Start of Data provided

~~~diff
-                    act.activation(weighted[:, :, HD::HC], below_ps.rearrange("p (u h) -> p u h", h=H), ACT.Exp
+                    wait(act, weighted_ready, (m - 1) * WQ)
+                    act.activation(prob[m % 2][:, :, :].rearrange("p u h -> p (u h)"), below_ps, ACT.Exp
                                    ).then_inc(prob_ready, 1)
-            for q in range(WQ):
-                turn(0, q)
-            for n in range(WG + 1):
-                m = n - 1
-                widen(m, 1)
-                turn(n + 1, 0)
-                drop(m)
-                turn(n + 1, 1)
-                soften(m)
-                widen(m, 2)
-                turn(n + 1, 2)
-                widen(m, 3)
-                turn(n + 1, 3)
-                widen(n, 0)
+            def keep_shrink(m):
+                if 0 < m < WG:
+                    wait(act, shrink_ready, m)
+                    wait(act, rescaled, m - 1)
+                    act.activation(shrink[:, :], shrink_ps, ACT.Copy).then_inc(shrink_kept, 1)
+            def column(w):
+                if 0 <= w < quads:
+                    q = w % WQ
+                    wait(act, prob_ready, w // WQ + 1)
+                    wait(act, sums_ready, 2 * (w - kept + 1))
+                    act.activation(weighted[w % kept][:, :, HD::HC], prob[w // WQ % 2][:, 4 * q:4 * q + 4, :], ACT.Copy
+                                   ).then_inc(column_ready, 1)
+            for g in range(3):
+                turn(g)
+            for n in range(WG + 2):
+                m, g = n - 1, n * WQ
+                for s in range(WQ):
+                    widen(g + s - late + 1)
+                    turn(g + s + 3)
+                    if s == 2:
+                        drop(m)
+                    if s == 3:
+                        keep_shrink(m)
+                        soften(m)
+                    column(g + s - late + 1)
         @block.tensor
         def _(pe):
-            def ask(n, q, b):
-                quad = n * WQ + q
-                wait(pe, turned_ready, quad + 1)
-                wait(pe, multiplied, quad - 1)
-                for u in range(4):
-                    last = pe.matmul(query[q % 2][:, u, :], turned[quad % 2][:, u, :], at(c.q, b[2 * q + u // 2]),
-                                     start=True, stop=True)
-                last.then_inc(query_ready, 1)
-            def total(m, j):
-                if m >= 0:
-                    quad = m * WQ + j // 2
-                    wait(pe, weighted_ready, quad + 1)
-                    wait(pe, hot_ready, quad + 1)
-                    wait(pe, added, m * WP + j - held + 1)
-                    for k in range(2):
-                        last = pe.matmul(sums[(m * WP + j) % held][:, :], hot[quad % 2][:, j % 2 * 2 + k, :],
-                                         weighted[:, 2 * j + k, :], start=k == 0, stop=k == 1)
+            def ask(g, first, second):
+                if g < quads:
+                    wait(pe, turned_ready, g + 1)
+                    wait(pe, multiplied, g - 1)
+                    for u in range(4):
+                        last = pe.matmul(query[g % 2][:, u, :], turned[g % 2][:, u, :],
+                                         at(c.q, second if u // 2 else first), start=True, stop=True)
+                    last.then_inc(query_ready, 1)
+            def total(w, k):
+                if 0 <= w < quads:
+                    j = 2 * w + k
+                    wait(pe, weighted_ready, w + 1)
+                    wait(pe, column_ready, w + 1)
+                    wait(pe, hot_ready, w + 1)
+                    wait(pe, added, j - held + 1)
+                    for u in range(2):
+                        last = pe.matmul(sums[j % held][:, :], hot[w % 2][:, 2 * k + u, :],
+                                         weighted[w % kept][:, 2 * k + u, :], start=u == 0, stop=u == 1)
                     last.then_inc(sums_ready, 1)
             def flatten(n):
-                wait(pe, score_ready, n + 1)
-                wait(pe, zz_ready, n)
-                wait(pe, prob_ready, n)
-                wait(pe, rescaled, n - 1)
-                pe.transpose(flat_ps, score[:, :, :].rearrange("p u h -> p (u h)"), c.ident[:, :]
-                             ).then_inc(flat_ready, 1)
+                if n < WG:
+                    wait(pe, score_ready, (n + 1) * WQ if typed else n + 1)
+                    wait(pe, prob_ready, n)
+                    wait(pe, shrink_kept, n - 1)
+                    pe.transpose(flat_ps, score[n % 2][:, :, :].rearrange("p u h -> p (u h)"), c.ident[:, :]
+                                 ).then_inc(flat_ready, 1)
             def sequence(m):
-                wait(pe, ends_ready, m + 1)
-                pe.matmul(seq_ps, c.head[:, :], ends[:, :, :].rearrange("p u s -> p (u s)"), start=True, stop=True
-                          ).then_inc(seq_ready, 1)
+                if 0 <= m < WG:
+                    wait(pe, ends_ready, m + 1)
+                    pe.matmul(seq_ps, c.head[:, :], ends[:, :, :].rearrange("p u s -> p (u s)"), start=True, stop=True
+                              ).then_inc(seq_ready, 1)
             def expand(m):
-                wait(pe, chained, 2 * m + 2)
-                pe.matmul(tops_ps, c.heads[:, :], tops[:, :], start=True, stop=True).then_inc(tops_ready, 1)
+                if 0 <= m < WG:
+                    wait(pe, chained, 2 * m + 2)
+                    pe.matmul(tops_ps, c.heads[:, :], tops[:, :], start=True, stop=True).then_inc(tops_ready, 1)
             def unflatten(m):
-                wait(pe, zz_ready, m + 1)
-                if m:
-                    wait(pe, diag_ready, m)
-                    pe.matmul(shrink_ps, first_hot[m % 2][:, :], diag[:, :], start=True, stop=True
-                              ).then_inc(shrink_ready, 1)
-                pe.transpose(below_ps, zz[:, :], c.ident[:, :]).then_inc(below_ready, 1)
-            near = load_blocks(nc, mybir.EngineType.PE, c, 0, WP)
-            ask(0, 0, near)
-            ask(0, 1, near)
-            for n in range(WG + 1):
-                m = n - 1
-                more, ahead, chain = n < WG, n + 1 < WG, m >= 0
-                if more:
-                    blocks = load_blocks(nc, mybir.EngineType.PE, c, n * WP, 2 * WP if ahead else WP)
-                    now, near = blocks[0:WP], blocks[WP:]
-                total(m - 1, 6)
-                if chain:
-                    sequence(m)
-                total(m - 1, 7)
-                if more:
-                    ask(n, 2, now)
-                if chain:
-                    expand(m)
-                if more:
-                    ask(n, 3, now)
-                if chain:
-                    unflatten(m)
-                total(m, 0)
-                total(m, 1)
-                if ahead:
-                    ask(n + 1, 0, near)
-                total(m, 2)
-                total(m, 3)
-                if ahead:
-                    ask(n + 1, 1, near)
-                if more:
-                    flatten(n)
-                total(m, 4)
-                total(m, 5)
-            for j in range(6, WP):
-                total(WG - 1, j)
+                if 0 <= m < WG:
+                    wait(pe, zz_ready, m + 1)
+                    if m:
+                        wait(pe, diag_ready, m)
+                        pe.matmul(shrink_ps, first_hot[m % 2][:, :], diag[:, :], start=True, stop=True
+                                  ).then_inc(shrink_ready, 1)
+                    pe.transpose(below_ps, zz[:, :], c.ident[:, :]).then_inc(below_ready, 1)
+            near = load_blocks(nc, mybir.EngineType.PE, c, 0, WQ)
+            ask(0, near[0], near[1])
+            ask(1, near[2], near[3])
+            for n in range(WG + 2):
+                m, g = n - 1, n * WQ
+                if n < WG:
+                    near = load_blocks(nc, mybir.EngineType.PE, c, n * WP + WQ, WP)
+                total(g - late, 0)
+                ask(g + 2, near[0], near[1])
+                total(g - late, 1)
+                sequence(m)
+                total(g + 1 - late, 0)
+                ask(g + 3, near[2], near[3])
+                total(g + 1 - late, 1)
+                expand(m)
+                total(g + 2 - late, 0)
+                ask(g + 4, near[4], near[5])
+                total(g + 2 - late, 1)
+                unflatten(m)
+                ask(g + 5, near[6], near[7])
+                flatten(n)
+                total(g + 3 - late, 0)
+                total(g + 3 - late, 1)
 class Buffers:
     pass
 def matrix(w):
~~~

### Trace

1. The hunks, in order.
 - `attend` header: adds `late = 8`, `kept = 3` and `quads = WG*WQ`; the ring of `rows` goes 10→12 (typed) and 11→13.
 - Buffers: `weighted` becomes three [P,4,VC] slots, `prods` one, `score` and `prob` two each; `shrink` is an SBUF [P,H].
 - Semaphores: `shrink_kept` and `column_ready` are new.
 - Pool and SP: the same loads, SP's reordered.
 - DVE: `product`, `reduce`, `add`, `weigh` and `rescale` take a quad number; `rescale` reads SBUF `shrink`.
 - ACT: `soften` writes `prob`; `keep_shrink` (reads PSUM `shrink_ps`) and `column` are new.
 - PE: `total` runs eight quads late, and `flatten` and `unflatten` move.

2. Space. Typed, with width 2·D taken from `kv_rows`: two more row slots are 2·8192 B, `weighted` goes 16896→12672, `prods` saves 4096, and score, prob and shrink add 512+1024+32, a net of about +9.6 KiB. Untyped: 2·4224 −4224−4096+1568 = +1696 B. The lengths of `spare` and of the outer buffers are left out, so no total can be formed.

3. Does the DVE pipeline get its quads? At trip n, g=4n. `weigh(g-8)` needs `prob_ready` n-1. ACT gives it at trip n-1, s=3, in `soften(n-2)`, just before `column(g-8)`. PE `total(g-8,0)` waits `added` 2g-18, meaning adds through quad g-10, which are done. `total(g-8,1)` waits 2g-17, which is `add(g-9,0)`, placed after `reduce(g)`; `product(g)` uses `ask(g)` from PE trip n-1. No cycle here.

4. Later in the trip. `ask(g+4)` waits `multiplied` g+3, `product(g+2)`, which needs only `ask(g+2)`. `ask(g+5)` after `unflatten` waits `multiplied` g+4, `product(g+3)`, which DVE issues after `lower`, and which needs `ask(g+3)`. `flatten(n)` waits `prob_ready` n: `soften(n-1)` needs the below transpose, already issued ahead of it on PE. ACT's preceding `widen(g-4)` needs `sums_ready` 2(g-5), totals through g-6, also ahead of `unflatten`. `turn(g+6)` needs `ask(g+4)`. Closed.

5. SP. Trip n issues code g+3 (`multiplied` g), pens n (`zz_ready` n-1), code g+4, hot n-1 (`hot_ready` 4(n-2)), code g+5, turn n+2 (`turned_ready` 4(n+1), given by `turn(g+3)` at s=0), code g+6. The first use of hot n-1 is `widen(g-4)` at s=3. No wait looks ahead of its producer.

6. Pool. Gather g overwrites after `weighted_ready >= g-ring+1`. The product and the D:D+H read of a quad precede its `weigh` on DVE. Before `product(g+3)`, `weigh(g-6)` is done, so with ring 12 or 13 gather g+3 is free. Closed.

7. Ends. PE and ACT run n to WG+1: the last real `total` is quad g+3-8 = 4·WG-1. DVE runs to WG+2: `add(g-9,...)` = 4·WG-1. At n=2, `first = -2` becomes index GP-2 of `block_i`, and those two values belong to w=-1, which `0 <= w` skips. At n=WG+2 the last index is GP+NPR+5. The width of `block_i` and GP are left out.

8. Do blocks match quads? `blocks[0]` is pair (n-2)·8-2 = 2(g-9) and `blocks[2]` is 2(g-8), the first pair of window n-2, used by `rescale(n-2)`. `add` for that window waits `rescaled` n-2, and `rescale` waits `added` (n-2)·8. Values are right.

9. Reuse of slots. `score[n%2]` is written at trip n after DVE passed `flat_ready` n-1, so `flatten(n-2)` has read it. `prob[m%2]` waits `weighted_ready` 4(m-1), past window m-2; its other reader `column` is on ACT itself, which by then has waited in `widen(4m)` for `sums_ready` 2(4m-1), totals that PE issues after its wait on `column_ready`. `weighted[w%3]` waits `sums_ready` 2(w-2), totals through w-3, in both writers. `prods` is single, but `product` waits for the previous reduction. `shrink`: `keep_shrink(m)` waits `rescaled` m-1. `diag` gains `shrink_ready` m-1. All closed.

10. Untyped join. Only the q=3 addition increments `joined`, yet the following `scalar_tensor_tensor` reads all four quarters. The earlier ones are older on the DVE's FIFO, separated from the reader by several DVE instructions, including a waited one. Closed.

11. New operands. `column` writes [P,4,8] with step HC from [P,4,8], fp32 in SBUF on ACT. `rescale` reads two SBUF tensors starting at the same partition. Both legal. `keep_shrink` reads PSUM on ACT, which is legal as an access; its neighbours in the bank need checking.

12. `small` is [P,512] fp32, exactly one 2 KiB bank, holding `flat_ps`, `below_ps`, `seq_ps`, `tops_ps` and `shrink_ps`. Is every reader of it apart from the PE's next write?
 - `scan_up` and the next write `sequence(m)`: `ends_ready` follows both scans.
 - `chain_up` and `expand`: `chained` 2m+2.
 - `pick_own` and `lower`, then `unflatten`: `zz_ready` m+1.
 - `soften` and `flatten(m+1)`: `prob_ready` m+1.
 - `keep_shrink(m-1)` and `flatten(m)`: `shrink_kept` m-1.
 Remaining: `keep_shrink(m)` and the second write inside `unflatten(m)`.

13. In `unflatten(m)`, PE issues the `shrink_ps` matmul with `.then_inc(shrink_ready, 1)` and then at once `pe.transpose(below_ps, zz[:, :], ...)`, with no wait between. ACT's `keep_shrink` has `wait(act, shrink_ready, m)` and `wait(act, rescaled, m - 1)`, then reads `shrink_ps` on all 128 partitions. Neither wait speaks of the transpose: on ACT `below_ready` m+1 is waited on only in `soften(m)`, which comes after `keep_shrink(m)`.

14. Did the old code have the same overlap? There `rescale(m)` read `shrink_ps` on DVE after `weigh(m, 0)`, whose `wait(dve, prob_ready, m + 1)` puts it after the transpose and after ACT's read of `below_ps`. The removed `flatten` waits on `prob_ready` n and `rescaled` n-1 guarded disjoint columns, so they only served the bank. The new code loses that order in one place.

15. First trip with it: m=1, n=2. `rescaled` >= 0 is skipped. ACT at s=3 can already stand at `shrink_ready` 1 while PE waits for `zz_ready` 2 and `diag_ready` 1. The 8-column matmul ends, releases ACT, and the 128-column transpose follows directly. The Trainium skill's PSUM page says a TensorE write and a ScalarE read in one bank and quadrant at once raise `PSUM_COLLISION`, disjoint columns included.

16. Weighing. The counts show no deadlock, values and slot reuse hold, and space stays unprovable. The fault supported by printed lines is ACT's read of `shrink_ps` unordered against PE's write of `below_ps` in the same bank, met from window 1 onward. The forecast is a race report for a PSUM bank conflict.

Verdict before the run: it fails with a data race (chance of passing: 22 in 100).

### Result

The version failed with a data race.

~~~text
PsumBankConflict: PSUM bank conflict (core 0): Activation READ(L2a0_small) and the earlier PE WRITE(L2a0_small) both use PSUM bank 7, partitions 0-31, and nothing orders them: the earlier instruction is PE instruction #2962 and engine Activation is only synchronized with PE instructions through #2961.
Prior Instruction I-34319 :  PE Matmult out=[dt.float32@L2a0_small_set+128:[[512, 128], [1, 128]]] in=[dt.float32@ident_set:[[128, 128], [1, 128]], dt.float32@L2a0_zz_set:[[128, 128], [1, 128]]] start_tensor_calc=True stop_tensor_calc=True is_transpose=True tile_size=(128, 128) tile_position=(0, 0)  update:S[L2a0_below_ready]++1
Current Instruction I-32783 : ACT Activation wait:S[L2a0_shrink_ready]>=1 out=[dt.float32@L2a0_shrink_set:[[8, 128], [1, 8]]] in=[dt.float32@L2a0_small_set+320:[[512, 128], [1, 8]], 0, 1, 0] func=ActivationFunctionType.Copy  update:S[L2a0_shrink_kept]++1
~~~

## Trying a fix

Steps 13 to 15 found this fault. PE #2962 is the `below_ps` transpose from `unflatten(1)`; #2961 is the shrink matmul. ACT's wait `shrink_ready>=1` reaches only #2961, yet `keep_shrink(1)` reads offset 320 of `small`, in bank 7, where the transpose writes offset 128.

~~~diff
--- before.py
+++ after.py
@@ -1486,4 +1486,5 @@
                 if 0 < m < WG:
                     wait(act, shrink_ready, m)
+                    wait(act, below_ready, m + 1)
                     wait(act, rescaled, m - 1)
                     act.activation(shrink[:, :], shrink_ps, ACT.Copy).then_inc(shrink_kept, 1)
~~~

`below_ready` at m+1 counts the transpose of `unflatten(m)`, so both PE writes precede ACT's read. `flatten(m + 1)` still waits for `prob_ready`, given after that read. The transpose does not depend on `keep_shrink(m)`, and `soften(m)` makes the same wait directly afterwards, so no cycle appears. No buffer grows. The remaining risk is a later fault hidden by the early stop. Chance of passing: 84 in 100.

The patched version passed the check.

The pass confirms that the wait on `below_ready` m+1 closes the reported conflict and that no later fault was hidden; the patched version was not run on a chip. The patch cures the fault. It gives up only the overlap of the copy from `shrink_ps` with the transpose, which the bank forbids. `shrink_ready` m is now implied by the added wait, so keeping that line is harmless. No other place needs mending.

End of Data provided

◆ **Task details**: Please return all lines in the material above that include the word "earlier".

◆ **Your response**:
10. Untyped join. Only the q=3 addition increments `joined`, yet the following `scalar_tensor_tensor` reads all four quarters. The earlier ones are older on the DVE's FIFO, separated from the reader by several DVE instructions, including a waited one. Closed.
PsumBankConflict: PSUM bank conflict (core 0): Activation READ(L2a0_small) and the earlier PE WRITE(L2a0_small) both use PSUM bank 7, partitions 0-31, and nothing orders them: the earlier instruction is PE instruction #2962 and engine Activation is only synchronized with PE instructions through #2961.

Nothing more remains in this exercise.